[What you are asked to do]
Please output exactly the part of the records below that opens with the line containing "2. Unit numbering." and closes with the line containing "6. PSUM conflict: VectorE", both lines included, and nothing else.

◇ ◇ ◇

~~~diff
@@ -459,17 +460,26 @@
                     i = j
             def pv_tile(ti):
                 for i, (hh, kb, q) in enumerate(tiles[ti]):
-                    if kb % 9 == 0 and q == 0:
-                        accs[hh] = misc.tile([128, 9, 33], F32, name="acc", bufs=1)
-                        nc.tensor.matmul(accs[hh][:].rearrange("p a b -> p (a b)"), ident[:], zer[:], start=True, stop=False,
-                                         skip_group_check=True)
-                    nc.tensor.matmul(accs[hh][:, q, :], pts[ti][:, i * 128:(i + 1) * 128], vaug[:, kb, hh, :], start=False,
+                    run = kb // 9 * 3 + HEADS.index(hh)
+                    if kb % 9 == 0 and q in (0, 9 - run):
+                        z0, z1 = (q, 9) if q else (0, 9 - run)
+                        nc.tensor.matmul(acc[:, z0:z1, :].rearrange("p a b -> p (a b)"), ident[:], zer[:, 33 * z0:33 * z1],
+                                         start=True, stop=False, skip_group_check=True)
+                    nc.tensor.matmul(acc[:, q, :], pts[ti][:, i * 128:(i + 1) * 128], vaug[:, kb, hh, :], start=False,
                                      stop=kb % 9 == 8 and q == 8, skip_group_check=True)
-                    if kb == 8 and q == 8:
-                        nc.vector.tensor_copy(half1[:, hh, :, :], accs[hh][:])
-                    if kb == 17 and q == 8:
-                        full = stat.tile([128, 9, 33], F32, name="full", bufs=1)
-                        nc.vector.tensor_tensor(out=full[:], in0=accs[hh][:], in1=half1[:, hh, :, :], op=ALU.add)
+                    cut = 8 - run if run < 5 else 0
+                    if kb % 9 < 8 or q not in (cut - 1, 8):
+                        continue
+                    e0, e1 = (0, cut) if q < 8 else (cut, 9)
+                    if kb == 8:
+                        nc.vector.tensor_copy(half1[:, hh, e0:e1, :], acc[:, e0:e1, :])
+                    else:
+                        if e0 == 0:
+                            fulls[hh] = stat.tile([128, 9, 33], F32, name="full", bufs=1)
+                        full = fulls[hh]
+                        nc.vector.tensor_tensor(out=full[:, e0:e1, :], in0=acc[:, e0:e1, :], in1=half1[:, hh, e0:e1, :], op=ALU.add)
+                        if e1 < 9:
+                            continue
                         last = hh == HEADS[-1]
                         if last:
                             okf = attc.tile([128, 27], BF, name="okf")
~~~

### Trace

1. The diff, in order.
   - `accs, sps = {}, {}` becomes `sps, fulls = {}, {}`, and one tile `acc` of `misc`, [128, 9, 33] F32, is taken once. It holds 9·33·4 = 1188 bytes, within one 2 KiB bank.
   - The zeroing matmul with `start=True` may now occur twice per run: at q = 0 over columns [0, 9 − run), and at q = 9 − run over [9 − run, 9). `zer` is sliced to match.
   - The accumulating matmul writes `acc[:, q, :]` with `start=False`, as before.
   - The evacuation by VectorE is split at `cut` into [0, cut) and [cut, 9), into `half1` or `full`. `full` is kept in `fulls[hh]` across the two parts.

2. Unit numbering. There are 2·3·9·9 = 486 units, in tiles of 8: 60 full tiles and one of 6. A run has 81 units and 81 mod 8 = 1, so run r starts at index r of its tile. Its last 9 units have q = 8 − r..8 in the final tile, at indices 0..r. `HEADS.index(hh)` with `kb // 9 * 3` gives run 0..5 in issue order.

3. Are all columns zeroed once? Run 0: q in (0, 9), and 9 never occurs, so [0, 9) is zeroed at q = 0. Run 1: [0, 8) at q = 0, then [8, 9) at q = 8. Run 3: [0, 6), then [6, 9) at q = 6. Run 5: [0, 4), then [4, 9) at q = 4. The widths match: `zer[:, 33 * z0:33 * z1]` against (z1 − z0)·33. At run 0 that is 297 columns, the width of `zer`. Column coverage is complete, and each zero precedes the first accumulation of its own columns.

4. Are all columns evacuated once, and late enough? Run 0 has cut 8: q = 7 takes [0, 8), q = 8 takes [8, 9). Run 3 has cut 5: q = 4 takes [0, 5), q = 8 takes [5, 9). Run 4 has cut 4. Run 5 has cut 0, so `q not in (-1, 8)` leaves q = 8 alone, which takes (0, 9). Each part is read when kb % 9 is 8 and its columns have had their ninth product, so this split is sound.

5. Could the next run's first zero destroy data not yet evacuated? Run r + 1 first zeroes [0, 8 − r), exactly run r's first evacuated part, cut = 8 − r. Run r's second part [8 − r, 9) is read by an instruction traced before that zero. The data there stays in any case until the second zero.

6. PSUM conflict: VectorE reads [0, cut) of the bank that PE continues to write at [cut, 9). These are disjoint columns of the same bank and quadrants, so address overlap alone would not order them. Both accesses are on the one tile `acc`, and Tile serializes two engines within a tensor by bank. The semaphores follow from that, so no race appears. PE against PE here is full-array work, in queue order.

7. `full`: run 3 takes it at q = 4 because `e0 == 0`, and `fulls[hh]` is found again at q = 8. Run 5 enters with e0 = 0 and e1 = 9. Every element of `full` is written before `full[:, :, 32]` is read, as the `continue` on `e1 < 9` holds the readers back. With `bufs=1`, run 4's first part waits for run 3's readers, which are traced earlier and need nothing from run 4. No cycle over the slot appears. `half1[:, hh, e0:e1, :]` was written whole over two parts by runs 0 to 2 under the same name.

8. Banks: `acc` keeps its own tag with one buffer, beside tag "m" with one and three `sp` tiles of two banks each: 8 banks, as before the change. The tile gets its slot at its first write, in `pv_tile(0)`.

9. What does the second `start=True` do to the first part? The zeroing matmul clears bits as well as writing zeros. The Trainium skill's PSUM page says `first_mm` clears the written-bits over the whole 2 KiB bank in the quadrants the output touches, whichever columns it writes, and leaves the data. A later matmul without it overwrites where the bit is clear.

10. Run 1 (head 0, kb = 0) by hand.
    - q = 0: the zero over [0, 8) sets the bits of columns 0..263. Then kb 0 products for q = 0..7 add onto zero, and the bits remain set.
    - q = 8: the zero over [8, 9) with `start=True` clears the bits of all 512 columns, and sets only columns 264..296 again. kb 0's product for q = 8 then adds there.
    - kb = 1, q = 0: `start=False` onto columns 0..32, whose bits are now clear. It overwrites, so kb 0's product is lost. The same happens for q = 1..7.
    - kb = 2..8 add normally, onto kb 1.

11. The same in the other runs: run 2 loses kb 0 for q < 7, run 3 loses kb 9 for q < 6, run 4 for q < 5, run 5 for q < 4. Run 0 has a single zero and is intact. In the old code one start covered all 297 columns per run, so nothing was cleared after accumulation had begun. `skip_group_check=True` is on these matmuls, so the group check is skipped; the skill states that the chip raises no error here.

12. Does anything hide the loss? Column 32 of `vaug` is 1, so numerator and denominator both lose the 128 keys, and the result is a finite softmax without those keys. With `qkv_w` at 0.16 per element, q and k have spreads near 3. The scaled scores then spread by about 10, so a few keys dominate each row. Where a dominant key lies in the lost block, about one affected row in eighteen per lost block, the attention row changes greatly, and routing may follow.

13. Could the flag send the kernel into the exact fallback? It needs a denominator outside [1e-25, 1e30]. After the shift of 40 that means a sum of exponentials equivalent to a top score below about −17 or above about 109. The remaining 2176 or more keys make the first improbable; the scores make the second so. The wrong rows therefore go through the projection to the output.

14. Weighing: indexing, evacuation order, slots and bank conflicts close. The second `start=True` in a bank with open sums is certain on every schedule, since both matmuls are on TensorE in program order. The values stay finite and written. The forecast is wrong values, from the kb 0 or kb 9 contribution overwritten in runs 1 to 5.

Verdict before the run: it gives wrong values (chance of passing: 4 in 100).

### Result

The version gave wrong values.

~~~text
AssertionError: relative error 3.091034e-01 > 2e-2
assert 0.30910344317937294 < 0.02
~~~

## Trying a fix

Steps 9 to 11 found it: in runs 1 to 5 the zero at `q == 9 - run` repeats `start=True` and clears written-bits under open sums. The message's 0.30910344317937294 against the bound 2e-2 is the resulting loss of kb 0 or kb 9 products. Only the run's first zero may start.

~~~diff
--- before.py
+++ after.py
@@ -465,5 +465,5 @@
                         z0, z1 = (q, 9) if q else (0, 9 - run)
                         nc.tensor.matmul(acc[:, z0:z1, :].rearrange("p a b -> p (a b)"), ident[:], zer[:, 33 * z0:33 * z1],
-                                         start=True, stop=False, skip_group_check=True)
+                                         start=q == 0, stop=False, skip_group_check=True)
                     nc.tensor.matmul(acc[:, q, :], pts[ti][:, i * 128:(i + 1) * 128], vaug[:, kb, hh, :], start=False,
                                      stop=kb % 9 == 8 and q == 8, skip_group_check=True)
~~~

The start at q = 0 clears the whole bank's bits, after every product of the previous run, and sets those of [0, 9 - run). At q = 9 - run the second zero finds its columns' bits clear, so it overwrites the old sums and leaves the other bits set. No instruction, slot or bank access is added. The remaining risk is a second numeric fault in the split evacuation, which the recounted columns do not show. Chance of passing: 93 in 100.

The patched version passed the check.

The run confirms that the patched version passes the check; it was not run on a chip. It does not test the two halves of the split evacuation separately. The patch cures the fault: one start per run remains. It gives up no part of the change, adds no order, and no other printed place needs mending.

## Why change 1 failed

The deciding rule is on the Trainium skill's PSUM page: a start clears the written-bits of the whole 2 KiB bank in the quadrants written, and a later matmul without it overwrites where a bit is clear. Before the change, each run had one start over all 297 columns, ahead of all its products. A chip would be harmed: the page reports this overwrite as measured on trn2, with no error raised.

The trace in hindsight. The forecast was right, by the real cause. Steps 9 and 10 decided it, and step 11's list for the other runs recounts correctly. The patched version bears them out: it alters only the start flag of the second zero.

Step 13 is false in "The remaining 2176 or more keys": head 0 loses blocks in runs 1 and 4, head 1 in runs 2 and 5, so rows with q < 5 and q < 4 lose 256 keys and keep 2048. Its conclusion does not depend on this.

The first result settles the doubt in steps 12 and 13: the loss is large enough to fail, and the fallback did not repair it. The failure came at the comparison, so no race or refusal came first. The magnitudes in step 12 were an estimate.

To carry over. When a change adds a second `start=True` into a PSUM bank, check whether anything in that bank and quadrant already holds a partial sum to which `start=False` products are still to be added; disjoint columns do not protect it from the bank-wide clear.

◇ ◇ ◇

[Solution for this exercise]
2. Unit numbering. There are 2·3·9·9 = 486 units, in tiles of 8: 60 full tiles and one of 6. A run has 81 units and 81 mod 8 = 1, so run r starts at index r of its tile. Its last 9 units have q = 8 − r..8 in the final tile, at indices 0..r. `HEADS.index(hh)` with `kb // 9 * 3` gives run 0..5 in issue order.

3. Are all columns zeroed once? Run 0: q in (0, 9), and 9 never occurs, so [0, 9) is zeroed at q = 0. Run 1: [0, 8) at q = 0, then [8, 9) at q = 8. Run 3: [0, 6), then [6, 9) at q = 6. Run 5: [0, 4), then [4, 9) at q = 4. The widths match: `zer[:, 33 * z0:33 * z1]` against (z1 − z0)·33. At run 0 that is 297 columns, the width of `zer`. Column coverage is complete, and each zero precedes the first accumulation of its own columns.

4. Are all columns evacuated once, and late enough? Run 0 has cut 8: q = 7 takes [0, 8), q = 8 takes [8, 9). Run 3 has cut 5: q = 4 takes [0, 5), q = 8 takes [5, 9). Run 4 has cut 4. Run 5 has cut 0, so `q not in (-1, 8)` leaves q = 8 alone, which takes (0, 9). Each part is read when kb % 9 is 8 and its columns have had their ninth product, so this split is sound.

5. Could the next run's first zero destroy data not yet evacuated? Run r + 1 first zeroes [0, 8 − r), exactly run r's first evacuated part, cut = 8 − r. Run r's second part [8 − r, 9) is read by an instruction traced before that zero. The data there stays in any case until the second zero.

6. PSUM conflict: VectorE reads [0, cut) of the bank that PE continues to write at [cut, 9). These are disjoint columns of the same bank and quadrants, so address overlap alone would not order them. Both accesses are on the one tile `acc`, and Tile serializes two engines within a tensor by bank. The semaphores follow from that, so no race appears. PE against PE here is full-array work, in queue order.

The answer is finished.